### Task objective:
Each line of the listing where "shorter" appears should be reported.

### Extracted records:
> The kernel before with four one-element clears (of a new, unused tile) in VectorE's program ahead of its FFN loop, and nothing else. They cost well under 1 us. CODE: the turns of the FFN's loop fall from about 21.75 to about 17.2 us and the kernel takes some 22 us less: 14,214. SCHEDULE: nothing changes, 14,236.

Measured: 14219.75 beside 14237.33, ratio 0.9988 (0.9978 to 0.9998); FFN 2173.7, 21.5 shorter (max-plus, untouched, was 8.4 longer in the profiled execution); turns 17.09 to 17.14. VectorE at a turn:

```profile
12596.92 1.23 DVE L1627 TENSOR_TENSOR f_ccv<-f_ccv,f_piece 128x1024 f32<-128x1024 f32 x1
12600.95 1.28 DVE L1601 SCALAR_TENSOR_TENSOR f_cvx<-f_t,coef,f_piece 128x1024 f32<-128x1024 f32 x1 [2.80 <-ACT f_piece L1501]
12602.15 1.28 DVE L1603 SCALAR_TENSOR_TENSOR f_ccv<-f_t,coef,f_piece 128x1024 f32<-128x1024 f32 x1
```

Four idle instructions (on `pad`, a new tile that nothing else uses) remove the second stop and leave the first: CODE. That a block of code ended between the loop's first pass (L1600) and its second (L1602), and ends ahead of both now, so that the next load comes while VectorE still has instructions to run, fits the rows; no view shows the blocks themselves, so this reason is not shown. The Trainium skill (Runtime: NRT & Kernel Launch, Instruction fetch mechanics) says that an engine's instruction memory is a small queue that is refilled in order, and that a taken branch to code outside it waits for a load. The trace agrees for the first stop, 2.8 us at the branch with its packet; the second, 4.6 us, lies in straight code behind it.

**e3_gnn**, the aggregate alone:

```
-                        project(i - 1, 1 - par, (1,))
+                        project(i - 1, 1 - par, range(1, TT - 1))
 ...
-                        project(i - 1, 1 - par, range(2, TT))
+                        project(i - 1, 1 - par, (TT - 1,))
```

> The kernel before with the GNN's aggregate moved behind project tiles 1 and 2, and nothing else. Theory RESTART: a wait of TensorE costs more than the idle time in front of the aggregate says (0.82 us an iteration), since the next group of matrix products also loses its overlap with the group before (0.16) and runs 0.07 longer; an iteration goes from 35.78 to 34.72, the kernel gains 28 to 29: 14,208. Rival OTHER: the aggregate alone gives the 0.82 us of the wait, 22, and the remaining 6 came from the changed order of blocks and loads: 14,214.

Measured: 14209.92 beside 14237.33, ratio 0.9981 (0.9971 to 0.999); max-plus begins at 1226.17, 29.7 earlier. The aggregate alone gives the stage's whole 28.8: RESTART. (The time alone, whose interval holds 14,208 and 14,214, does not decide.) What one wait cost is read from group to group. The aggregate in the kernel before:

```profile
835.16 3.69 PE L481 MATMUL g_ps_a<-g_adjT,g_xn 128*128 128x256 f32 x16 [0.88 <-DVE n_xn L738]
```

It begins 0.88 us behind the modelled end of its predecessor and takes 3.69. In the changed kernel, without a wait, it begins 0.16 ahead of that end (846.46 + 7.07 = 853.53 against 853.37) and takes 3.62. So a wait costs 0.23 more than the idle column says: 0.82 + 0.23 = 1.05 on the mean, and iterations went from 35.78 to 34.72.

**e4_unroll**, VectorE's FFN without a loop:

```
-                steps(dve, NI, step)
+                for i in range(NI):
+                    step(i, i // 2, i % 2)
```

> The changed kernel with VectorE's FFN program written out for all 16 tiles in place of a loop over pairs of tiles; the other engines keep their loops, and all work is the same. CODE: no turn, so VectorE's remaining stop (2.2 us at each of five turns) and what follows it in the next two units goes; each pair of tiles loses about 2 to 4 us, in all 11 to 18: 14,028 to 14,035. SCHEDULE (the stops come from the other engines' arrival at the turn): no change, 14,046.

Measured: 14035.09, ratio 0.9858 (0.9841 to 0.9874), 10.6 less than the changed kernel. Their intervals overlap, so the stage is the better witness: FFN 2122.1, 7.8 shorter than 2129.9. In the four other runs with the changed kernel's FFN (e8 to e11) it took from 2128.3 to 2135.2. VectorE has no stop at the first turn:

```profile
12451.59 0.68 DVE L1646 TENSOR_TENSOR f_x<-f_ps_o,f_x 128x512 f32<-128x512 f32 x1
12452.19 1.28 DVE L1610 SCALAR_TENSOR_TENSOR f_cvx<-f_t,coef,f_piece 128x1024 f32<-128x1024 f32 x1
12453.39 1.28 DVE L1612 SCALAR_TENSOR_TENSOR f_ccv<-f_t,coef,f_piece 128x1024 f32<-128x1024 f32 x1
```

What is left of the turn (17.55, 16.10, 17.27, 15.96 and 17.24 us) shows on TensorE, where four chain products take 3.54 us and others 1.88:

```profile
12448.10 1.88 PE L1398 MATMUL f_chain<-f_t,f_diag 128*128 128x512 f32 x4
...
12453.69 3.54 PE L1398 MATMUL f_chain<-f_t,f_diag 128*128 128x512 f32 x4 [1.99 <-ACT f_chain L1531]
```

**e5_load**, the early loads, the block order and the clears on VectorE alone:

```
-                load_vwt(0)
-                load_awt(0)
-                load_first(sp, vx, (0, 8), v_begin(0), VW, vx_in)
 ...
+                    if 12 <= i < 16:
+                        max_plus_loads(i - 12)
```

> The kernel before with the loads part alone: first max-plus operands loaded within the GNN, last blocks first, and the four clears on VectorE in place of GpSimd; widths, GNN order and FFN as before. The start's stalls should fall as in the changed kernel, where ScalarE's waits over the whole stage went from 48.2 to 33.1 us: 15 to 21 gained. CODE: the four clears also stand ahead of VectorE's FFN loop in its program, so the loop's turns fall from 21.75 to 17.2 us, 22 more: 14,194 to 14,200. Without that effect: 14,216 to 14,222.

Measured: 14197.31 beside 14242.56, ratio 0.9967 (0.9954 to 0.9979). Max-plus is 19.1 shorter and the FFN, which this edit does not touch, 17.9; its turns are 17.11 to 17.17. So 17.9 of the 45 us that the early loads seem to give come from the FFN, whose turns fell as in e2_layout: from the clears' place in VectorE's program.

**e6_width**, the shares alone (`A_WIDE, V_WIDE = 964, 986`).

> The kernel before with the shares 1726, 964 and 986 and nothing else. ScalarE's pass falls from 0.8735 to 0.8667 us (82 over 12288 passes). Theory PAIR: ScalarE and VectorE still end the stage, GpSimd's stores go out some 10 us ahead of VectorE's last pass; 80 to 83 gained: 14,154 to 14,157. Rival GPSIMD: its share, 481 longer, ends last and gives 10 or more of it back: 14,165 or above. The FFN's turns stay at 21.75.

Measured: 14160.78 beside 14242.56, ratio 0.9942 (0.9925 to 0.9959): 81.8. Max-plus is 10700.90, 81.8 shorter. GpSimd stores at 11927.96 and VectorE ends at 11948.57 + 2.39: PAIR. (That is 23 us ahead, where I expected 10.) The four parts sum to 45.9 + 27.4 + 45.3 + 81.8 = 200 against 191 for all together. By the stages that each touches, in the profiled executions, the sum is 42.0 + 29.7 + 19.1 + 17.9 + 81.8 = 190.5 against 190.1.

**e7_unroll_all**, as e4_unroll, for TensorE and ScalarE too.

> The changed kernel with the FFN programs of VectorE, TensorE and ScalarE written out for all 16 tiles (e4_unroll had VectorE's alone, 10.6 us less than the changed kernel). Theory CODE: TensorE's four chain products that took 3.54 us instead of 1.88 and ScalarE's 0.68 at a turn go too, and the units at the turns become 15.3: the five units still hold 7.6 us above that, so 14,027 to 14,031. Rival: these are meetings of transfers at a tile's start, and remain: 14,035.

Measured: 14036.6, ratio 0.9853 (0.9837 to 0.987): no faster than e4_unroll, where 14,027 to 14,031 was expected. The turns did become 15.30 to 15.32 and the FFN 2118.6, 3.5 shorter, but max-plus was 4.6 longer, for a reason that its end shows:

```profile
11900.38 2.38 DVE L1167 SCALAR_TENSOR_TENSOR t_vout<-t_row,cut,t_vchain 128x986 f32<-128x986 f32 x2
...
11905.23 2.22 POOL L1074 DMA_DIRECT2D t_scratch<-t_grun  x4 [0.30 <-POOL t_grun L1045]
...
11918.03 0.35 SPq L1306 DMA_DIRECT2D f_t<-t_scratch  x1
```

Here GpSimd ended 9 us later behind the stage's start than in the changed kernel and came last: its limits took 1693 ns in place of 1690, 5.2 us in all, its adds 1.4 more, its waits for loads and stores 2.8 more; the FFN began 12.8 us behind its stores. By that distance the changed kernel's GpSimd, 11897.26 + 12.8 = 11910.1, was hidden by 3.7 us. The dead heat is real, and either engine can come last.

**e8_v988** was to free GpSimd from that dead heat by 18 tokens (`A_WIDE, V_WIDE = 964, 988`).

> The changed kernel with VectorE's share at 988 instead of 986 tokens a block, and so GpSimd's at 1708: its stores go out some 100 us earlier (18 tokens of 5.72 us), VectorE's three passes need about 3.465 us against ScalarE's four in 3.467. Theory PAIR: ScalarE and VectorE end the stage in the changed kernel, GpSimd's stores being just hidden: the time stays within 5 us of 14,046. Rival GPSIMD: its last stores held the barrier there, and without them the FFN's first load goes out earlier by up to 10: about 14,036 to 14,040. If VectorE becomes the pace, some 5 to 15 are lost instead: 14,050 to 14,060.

### The answer:
Measured: 14219.75 beside 14237.33, ratio 0.9988 (0.9978 to 0.9998); FFN 2173.7, 21.5 shorter (max-plus, untouched, was 8.4 longer in the profiled execution); turns 17.09 to 17.14. VectorE at a turn:
Measured: 14035.09, ratio 0.9858 (0.9841 to 0.9874), 10.6 less than the changed kernel. Their intervals overlap, so the stage is the better witness: FFN 2122.1, 7.8 shorter than 2129.9. In the four other runs with the changed kernel's FFN (e8 to e11) it took from 2128.3 to 2135.2. VectorE has no stop at the first turn:
Measured: 14197.31 beside 14242.56, ratio 0.9967 (0.9954 to 0.9979). Max-plus is 19.1 shorter and the FFN, which this edit does not touch, 17.9; its turns are 17.11 to 17.17. So 17.9 of the 45 us that the early loads seem to give come from the FFN, whose turns fell as in e2_layout: from the clears' place in VectorE's program.
Measured: 14160.78 beside 14242.56, ratio 0.9942 (0.9925 to 0.9959): 81.8. Max-plus is 10700.90, 81.8 shorter. GpSimd stores at 11927.96 and VectorE ends at 11948.57 + 2.39: PAIR. (That is 23 us ahead, where I expected 10.) The four parts sum to 45.9 + 27.4 + 45.3 + 81.8 = 200 against 191 for all together. By the stages that each touches, in the profiled executions, the sum is 42.0 + 29.7 + 19.1 + 17.9 + 81.8 = 190.5 against 190.1.
Measured: 14036.6, ratio 0.9853 (0.9837 to 0.987): no faster than e4_unroll, where 14,027 to 14,031 was expected. The turns did become 15.30 to 15.32 and the FFN 2118.6, 3.5 shorter, but max-plus was 4.6 longer, for a reason that its end shows:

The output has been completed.